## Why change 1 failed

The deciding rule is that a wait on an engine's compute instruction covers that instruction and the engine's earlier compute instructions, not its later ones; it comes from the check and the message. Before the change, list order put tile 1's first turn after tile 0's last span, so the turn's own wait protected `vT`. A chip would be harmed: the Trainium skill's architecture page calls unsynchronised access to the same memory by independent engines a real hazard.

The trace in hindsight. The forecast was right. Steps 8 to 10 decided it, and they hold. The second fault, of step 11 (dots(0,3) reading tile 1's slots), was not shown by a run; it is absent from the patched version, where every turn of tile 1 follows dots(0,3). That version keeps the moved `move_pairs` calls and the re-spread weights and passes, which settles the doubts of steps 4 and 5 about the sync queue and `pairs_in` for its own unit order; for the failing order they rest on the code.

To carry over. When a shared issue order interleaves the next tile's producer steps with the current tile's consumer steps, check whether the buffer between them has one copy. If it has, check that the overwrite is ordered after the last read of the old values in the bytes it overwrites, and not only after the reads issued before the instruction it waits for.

What you are asked to do ▸
The data above must be repeated in its entirety, exactly as given.

Response ▸
## Why change 1 failed

The deciding rule is that a wait on an engine's compute instruction covers that instruction and the engine's earlier compute instructions, not its later ones; it comes from the check and the message. Before the change, list order put tile 1's first turn after tile 0's last span, so the turn's own wait protected `vT`. A chip would be harmed: the Trainium skill's architecture page calls unsynchronised access to the same memory by independent engines a real hazard.

The trace in hindsight. The forecast was right. Steps 8 to 10 decided it, and they hold. The second fault, of step 11 (dots(0,3) reading tile 1's slots), was not shown by a run; it is absent from the patched version, where every turn of tile 1 follows dots(0,3). That version keeps the moved `move_pairs` calls and the re-spread weights and passes, which settles the doubts of steps 4 and 5 about the sync queue and `pairs_in` for its own unit order; for the failing order they rest on the code.

To carry over. When a shared issue order interleaves the next tile's producer steps with the current tile's consumer steps, check whether the buffer between them has one copy. If it has, check that the overwrite is ordered after the last read of the old values in the bytes it overwrites, and not only after the reads issued before the instruction it waits for.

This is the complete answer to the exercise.